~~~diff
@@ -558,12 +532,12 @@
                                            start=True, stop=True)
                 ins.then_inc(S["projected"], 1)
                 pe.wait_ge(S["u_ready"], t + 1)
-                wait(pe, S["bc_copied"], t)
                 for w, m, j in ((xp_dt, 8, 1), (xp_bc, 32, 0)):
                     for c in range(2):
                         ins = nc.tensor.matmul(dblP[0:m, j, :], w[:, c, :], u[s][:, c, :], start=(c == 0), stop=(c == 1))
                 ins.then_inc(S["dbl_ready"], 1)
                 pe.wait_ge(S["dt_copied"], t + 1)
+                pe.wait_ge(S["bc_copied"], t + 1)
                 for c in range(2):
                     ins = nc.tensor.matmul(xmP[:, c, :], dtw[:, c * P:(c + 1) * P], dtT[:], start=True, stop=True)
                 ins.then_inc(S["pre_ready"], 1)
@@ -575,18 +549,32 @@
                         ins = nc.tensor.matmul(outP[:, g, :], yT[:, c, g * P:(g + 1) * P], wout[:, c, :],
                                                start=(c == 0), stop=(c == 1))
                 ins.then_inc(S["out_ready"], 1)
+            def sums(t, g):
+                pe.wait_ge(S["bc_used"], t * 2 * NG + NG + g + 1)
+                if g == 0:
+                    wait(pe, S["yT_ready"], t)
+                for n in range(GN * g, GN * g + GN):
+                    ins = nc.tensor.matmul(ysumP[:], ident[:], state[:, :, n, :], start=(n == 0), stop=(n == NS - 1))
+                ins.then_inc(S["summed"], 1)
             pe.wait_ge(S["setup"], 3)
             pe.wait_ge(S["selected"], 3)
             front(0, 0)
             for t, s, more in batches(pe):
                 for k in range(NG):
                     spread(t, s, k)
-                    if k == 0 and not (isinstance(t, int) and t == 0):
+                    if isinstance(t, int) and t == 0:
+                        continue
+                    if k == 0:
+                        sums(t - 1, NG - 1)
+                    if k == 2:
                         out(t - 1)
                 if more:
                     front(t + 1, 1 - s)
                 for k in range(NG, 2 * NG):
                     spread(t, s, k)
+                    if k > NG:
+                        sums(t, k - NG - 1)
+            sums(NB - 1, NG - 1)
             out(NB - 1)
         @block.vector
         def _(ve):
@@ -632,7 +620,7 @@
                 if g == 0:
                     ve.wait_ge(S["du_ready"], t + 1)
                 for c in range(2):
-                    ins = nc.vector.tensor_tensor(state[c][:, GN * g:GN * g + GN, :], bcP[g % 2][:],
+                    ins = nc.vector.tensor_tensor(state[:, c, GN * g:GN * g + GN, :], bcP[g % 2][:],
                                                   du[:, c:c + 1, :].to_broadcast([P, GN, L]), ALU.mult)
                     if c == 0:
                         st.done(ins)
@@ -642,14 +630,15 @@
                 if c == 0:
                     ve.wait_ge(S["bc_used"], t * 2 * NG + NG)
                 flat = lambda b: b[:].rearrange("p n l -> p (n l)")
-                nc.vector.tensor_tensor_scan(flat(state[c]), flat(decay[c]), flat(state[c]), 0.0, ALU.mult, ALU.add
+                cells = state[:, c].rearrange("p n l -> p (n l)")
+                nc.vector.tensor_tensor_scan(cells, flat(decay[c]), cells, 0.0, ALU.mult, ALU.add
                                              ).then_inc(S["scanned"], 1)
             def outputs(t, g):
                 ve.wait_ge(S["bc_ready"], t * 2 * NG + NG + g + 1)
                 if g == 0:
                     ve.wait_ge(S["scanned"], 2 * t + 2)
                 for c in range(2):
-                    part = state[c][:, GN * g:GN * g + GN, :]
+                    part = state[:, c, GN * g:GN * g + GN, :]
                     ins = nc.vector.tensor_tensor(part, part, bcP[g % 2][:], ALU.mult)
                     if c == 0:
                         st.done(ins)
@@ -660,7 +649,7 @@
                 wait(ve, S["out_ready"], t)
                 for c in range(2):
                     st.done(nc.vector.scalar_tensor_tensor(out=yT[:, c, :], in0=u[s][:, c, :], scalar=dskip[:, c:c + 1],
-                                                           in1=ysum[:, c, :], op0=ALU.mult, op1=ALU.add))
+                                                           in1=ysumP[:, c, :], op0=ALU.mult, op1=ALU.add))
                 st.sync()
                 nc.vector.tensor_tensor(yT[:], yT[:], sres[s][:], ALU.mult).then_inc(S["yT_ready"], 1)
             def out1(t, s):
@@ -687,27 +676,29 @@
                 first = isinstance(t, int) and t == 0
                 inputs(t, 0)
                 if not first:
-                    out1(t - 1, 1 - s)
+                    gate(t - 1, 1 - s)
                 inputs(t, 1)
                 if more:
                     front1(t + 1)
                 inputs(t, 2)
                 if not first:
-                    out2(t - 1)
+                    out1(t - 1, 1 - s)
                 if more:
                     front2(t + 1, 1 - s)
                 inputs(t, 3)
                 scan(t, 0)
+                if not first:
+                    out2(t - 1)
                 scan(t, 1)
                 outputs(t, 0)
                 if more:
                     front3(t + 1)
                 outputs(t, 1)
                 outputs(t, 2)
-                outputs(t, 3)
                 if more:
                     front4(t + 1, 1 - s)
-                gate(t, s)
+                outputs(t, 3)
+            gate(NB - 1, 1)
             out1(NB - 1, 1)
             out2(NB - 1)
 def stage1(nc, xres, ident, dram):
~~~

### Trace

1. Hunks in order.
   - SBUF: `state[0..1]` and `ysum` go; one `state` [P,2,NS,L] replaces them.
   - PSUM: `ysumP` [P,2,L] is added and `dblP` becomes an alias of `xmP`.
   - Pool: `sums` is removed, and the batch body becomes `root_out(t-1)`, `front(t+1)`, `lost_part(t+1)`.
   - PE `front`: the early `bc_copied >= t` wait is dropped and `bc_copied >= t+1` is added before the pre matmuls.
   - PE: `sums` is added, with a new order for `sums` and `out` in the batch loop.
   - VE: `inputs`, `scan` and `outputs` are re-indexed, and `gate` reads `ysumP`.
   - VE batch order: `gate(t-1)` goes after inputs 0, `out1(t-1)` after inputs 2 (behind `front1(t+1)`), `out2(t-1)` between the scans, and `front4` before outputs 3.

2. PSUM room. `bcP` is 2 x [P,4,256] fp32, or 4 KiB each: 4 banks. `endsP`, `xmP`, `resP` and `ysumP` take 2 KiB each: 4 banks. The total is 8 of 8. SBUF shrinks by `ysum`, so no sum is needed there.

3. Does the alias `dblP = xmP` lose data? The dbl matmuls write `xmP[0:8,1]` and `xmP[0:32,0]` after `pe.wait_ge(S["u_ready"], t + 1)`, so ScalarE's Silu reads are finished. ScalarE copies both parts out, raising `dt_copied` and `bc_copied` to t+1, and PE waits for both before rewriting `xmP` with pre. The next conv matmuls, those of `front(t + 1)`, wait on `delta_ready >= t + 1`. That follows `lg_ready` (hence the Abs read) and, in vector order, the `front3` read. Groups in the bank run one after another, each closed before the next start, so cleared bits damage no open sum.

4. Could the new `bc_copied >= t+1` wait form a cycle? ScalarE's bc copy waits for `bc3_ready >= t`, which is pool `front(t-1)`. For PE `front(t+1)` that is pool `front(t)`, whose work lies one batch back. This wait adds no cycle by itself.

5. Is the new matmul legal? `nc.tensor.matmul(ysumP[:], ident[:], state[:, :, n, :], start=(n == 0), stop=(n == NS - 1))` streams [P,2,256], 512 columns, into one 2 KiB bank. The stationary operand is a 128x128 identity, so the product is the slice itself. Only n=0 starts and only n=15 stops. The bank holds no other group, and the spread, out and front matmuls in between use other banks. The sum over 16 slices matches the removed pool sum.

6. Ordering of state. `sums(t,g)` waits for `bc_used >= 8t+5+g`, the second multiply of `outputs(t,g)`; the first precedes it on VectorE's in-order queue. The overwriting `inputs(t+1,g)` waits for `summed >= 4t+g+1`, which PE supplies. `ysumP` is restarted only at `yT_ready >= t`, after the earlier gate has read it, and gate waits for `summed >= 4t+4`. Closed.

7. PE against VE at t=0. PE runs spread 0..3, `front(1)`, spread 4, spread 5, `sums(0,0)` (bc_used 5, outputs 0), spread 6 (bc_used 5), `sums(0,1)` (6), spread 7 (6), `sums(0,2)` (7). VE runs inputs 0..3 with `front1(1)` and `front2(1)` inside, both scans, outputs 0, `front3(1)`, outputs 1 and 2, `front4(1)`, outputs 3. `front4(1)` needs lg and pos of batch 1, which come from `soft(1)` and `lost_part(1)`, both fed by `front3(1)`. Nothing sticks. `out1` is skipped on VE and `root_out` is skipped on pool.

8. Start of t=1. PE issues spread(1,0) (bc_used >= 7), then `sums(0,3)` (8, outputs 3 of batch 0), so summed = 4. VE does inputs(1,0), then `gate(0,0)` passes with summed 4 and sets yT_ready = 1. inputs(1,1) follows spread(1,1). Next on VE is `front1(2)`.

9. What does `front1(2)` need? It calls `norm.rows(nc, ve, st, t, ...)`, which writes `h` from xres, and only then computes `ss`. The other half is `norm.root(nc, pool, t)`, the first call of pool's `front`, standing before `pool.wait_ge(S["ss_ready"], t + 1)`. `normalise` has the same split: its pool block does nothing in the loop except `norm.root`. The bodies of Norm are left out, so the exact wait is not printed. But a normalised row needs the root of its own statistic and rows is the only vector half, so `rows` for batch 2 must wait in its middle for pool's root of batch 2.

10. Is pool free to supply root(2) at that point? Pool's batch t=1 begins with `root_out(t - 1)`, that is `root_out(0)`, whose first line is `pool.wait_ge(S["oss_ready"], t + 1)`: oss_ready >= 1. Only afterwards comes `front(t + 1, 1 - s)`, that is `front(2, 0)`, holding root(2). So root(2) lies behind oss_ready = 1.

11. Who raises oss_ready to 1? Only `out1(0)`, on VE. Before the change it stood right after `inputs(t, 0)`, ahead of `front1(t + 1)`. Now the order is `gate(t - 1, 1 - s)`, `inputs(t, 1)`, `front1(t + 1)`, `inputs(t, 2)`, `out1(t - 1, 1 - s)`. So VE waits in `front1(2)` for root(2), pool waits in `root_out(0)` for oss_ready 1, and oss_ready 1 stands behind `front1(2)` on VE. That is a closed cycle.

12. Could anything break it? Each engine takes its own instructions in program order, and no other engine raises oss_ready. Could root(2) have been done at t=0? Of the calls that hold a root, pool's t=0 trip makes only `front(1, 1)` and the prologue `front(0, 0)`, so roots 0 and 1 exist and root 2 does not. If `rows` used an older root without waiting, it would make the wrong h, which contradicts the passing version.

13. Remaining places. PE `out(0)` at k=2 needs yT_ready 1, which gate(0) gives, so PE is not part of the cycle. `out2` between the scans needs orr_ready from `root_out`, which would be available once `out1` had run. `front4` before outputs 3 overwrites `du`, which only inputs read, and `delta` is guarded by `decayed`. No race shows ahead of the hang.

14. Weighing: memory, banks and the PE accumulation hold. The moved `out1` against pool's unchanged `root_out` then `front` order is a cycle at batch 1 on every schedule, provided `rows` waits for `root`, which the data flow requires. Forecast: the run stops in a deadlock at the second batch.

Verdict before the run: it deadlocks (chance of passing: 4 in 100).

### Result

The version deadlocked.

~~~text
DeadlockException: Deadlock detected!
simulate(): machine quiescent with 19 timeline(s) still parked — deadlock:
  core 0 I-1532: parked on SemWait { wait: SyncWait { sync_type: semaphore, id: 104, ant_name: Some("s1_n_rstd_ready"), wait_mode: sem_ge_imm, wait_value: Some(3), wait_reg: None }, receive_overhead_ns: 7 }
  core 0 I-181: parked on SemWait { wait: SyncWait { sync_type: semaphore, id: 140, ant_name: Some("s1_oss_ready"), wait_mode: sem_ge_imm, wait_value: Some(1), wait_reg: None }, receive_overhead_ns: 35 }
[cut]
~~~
· · · · ·
▶ [THE PROBLEM]: From the records above, transcribe exactly the run of lines that opens with the line holding "8. Start of" and closes with the line holding "12. Could anything", both included.

▶ [ANSWER FOR THIS EXERCISE]:
8. Start of t=1. PE issues spread(1,0) (bc_used >= 7), then `sums(0,3)` (8, outputs 3 of batch 0), so summed = 4. VE does inputs(1,0), then `gate(0,0)` passes with summed 4 and sets yT_ready = 1. inputs(1,1) follows spread(1,1). Next on VE is `front1(2)`.

9. What does `front1(2)` need? It calls `norm.rows(nc, ve, st, t, ...)`, which writes `h` from xres, and only then computes `ss`. The other half is `norm.root(nc, pool, t)`, the first call of pool's `front`, standing before `pool.wait_ge(S["ss_ready"], t + 1)`. `normalise` has the same split: its pool block does nothing in the loop except `norm.root`. The bodies of Norm are left out, so the exact wait is not printed. But a normalised row needs the root of its own statistic and rows is the only vector half, so `rows` for batch 2 must wait in its middle for pool's root of batch 2.

10. Is pool free to supply root(2) at that point? Pool's batch t=1 begins with `root_out(t - 1)`, that is `root_out(0)`, whose first line is `pool.wait_ge(S["oss_ready"], t + 1)`: oss_ready >= 1. Only afterwards comes `front(t + 1, 1 - s)`, that is `front(2, 0)`, holding root(2). So root(2) lies behind oss_ready = 1.

11. Who raises oss_ready to 1? Only `out1(0)`, on VE. Before the change it stood right after `inputs(t, 0)`, ahead of `front1(t + 1)`. Now the order is `gate(t - 1, 1 - s)`, `inputs(t, 1)`, `front1(t + 1)`, `inputs(t, 2)`, `out1(t - 1, 1 - s)`. So VE waits in `front1(2)` for root(2), pool waits in `root_out(0)` for oss_ready 1, and oss_ready 1 stands behind `front1(2)` on VE. That is a closed cycle.

12. Could anything break it? Each engine takes its own instructions in program order, and no other engine raises oss_ready. Could root(2) have been done at t=0? Of the calls that hold a root, pool's t=0 trip makes only `front(1, 1)` and the prologue `front(0, 0)`, so roots 0 and 1 exist and root 2 does not. If `rows` used an older root without waiting, it would make the wrong h, which contradicts the passing version.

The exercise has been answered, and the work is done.